Toxicokinetic characteristics of the test substance in repeated dose 7-day study: Two absorption peaks were found. The Tmax of the first administration was 0.083 ± 0 h and 6 ± 2.31 h, respectively. The Tmax of the last administration was 0.083 ± 0 h and 7 ± 4.16 h, respectively. The Tmax of the last administration had a slight time-lag compared with that of the first. The Cmax of the first administration was 187808.50 ± 222507.19 and 15172.00 ± 15463.54 area/L, respectively. The Cmax of the last administration was 70688.25 ± 31227.54 and 8901.50 ± 6903.49 area/L, respectively. The Cmax of the first administration was lower than that of the last, indicating trend of decreasing Cmax with multiple doses. The AUC0-t of the time course distribution was 122073.95 ± 71503.04 and 64367.68 ± 25851.74 area/L*h, respectively. The bioavailability (F) of the test substance was 11.70 ± 6.85 % and 6.17 ± 2.48 %, respectively. The internal exposure dose of the test substance was decreased after administration for 7 days. The elimination half-life values (t1/2) of the low and high dose were 5.32 ± 3.92 h and 4.01 ± 3.36 h, respectively. The MRT0-t was 4.02 ± 1.76 h and 3.57 ± 0.76 h, which did not change significantly over time. The trough concentrations of test substance were unchanged following oral administration for continuous seven days.

According to the above results, both the bioavailability and the internal dose of testsubstance were slightly decreased after 7-day repeated exposure by oral administration, which accordingly did not show cumulative toxic effect.

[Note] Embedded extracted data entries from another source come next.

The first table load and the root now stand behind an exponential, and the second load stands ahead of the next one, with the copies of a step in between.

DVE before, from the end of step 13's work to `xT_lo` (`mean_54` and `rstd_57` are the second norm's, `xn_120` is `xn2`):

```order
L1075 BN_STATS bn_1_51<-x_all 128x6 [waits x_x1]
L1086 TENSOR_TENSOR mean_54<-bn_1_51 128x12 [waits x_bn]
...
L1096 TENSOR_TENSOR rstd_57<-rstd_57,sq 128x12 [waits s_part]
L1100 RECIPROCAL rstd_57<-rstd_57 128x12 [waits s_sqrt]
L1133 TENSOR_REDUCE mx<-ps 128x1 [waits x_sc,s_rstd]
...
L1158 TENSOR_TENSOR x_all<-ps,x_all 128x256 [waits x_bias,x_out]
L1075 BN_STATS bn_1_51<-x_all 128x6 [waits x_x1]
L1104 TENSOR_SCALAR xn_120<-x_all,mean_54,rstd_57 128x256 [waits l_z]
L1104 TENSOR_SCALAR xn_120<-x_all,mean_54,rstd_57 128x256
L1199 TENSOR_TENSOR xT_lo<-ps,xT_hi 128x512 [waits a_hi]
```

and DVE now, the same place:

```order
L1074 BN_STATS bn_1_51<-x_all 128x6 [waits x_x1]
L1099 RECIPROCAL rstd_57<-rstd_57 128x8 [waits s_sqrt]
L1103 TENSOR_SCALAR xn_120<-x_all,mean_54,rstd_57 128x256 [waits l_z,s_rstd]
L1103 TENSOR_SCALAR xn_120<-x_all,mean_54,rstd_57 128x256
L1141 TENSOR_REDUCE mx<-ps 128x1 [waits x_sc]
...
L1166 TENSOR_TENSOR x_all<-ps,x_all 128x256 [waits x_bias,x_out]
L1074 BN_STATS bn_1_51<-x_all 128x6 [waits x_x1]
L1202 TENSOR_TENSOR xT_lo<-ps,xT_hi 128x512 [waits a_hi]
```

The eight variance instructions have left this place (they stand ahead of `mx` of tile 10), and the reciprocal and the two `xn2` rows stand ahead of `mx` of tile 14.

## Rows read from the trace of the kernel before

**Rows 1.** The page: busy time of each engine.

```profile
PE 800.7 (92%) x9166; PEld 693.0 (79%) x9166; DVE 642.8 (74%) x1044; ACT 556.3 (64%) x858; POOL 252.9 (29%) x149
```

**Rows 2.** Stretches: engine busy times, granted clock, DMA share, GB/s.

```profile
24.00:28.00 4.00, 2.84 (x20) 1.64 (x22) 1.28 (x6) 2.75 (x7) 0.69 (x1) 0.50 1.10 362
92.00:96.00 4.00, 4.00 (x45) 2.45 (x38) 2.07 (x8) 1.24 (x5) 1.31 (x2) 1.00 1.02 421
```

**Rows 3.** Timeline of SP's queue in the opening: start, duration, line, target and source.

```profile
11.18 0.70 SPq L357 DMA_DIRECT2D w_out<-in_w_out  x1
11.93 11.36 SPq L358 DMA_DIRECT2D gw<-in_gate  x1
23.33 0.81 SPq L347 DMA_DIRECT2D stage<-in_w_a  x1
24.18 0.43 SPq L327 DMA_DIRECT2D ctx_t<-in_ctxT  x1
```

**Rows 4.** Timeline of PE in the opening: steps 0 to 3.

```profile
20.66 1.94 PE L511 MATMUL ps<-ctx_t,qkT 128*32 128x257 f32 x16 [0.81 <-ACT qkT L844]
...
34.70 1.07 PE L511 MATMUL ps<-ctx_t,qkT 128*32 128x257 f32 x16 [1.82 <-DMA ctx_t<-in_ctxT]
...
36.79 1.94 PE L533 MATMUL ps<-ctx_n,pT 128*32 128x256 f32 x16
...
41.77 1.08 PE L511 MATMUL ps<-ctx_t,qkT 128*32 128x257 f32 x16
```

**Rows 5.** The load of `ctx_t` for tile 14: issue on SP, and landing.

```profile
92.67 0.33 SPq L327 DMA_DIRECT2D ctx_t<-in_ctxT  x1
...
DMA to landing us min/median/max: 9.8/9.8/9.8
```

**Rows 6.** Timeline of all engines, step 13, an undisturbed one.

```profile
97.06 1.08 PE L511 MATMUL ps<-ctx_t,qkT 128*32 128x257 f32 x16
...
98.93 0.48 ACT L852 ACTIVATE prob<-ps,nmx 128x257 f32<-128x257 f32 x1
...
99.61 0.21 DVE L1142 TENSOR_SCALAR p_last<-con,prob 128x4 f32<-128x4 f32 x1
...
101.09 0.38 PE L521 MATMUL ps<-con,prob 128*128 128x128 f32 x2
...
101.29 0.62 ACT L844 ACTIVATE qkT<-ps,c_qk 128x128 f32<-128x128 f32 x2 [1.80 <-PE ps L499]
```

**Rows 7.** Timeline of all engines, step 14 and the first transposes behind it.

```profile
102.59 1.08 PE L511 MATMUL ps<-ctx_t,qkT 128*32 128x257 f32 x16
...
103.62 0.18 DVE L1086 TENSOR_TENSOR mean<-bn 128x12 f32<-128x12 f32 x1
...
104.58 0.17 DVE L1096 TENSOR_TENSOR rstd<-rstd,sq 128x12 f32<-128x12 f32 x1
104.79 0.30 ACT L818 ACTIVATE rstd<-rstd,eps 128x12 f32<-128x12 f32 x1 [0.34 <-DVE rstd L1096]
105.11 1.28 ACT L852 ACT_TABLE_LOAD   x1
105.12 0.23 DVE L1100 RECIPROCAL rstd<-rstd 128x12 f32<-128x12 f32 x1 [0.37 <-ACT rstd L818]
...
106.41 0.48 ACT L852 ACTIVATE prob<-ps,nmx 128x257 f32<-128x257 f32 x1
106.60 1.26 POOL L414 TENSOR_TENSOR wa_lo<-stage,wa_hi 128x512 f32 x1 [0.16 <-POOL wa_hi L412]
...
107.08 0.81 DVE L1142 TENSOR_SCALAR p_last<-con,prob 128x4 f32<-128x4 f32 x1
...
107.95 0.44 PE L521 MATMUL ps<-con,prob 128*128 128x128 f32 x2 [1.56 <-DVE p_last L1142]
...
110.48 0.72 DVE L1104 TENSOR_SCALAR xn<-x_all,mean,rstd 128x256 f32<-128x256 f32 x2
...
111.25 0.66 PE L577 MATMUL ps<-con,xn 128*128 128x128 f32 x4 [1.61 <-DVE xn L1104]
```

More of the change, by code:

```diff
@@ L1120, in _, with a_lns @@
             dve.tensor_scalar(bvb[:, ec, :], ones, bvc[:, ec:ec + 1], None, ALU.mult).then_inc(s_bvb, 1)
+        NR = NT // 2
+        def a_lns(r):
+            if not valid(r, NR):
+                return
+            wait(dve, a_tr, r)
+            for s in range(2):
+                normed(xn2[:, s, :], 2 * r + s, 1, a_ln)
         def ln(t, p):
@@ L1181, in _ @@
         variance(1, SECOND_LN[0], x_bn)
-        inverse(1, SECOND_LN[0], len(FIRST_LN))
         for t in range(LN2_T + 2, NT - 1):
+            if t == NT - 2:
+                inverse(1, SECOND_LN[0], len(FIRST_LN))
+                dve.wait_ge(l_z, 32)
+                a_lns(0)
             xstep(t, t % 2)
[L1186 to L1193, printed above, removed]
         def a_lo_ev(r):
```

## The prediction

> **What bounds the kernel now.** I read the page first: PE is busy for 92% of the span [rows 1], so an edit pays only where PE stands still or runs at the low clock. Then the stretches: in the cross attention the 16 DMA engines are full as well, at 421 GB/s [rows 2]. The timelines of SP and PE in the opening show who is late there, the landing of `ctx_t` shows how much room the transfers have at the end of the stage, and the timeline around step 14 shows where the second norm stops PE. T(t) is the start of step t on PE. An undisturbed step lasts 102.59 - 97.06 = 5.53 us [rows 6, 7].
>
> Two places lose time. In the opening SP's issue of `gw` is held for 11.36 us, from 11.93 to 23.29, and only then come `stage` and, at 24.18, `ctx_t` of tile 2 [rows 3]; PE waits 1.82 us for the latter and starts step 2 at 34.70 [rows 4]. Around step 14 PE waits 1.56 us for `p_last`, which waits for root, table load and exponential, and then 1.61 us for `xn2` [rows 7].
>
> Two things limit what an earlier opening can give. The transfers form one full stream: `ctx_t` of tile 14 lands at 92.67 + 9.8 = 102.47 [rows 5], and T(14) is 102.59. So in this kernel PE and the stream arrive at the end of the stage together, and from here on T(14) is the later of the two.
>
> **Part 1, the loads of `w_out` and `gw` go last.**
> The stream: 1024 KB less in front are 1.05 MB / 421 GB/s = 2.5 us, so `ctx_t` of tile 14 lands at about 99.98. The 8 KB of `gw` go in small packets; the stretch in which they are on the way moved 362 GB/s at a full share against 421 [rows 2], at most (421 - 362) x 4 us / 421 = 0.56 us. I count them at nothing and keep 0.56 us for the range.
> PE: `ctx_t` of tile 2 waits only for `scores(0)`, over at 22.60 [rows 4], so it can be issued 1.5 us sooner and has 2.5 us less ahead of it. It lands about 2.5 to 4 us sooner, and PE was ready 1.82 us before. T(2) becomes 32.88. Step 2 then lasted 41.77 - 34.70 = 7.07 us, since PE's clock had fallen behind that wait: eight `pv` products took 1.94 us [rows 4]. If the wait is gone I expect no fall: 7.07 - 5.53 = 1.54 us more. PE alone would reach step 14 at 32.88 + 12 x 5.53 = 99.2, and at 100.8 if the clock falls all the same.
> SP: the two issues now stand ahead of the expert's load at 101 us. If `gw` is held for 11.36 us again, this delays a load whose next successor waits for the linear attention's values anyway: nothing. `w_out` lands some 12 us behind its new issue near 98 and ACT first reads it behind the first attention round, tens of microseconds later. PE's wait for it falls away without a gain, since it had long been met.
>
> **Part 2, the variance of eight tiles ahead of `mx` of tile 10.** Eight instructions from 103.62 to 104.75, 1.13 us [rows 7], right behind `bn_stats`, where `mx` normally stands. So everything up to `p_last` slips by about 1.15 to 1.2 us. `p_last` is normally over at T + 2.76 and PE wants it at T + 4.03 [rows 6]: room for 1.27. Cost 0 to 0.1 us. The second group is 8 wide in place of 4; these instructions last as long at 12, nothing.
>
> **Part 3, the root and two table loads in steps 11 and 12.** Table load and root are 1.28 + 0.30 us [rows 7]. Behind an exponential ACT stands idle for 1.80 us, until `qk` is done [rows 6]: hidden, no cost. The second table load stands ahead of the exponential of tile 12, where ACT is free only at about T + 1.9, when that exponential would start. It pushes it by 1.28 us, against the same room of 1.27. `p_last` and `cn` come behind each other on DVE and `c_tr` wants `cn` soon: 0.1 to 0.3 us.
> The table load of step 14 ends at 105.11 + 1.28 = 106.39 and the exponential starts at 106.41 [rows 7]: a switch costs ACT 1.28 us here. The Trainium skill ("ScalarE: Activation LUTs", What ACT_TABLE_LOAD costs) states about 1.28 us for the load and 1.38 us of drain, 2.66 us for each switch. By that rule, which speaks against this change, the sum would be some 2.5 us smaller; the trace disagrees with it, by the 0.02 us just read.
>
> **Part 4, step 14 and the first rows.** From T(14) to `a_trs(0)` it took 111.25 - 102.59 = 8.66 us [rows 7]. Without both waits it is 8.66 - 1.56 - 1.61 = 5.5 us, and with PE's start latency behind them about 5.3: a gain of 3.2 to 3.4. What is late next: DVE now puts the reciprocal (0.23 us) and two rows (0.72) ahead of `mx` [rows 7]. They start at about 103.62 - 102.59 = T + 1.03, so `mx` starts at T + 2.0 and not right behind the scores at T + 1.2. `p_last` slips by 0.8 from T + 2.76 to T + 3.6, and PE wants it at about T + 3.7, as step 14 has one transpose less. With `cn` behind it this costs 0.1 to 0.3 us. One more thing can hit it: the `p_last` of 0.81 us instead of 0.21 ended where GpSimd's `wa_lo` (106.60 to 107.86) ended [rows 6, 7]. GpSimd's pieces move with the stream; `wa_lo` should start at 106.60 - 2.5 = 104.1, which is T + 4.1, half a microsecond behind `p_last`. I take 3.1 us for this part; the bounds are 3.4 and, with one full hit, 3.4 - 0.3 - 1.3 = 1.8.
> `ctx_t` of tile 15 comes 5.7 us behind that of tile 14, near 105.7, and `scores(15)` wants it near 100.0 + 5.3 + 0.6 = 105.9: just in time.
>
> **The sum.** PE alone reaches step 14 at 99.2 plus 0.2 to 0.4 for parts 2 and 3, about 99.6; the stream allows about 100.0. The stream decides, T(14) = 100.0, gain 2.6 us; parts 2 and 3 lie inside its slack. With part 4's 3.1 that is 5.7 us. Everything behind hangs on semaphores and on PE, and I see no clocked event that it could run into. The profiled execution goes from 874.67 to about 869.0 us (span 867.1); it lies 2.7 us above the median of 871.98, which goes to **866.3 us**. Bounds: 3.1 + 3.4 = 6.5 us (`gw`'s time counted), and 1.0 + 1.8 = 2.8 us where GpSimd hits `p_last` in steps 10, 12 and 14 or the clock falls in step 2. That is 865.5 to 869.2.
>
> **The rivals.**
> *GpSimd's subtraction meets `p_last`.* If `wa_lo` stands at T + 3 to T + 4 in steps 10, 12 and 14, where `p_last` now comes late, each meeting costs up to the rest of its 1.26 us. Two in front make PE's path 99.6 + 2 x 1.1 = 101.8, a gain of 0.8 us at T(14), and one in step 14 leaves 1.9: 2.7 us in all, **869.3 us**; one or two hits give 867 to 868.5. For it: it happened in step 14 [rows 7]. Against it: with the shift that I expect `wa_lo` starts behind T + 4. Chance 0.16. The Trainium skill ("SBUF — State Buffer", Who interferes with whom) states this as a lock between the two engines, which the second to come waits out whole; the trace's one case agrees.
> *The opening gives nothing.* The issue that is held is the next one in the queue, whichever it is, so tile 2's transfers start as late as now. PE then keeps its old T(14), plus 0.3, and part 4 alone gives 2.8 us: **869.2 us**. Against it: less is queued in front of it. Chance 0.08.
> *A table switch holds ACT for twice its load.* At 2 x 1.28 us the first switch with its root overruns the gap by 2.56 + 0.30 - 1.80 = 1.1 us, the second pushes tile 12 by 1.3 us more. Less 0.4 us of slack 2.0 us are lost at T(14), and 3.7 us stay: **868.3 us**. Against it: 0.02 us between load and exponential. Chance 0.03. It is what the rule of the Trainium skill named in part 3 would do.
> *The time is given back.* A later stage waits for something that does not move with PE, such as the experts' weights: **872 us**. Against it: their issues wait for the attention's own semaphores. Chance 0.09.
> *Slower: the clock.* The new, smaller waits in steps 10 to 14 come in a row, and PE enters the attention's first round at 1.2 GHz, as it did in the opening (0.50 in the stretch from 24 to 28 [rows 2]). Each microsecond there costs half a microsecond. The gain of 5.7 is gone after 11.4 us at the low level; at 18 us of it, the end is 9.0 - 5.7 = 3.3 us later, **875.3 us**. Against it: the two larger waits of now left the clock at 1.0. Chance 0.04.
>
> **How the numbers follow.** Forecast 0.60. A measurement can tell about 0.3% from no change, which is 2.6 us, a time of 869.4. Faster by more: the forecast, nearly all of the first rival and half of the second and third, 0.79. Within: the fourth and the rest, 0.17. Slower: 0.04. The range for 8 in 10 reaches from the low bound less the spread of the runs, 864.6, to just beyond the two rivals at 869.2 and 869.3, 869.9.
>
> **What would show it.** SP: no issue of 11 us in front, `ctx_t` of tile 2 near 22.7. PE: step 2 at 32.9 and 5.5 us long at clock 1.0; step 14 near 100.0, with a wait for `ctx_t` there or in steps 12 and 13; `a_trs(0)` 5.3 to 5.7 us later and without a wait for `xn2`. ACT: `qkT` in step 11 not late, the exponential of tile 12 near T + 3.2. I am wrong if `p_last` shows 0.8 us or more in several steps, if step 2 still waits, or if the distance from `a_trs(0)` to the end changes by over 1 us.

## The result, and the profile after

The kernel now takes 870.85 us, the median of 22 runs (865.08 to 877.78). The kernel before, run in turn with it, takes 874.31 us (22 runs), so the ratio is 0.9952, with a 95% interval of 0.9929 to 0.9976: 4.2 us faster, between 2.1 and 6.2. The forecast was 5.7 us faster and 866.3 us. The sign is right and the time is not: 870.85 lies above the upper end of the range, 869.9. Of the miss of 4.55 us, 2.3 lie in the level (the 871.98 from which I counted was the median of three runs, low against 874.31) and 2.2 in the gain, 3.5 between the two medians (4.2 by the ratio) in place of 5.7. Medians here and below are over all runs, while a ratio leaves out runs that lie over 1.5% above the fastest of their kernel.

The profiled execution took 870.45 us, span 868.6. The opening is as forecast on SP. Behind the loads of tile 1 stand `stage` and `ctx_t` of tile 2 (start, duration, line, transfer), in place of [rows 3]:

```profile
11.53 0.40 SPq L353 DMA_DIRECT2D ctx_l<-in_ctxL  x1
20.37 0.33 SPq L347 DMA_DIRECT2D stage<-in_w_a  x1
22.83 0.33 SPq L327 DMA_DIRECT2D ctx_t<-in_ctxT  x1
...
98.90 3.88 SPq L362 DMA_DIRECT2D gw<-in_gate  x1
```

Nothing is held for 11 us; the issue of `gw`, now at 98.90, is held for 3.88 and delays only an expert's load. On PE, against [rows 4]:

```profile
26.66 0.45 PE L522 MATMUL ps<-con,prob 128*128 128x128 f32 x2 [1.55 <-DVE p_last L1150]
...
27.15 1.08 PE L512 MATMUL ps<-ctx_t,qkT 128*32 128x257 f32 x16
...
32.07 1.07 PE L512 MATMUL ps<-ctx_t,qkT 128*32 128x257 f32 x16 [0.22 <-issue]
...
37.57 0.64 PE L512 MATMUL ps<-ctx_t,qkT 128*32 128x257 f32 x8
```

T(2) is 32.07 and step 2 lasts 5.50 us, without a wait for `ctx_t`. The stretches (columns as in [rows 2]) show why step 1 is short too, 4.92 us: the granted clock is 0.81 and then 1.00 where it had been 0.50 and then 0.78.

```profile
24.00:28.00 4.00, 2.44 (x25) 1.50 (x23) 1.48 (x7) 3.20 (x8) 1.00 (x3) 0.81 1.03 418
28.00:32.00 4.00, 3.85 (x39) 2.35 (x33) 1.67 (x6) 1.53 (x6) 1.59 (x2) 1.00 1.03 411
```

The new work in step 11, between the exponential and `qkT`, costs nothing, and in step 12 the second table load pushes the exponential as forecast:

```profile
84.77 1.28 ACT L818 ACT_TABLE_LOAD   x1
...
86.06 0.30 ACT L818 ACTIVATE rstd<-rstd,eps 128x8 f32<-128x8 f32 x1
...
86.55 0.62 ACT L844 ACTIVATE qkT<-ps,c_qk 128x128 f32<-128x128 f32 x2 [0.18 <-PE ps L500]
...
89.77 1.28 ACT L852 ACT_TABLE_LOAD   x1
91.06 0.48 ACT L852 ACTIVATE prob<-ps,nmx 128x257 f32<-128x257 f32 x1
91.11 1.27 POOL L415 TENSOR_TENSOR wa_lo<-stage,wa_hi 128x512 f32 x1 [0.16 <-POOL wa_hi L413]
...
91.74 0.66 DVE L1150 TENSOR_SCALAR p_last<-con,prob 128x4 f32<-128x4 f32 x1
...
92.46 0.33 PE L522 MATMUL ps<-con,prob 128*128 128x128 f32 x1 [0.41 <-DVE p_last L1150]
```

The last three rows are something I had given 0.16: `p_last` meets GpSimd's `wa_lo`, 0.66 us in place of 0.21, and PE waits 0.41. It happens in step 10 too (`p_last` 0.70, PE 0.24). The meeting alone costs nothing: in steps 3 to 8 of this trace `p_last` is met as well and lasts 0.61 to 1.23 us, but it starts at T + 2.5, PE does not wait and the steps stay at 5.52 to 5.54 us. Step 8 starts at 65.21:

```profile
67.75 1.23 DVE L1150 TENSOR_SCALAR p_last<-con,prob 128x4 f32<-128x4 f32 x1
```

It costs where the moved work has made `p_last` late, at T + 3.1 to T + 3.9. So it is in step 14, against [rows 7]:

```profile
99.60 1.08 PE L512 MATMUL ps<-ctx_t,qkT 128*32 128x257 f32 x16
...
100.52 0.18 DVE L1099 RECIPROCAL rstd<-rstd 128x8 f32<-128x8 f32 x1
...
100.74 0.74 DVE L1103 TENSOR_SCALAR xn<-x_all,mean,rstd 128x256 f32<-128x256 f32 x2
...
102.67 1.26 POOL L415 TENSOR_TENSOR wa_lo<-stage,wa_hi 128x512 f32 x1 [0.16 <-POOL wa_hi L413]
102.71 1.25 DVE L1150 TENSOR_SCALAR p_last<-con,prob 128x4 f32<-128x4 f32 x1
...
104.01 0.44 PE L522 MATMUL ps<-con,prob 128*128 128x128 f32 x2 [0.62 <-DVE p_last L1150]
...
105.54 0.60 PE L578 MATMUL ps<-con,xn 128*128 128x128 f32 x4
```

In conclusion, the toxicokinetic characteristics of the test substance was indirectly demonstrated through detection of the time course distribution of its metabolites (m/z 286.2→149.2). The test substance can be absorbed and eliminated rapidly, and the elimination half-life value (t1/2z) was 0.142 ± 0.005 h after intravenous injection of a dose of 5 mg/kg body weight in SD rats. For single oral administration (20 and 500 mg/kg) by gavage, the bioavailability (F) of the test substance was 11.70 ± 6.85 and 16.04 ± 9.48%, respectively. Both the bioavailability and the internal dose of the test substance were slightly decreased after 7-day repeated exposure by oral administration, which accordingly did not have a cumulative toxic effect.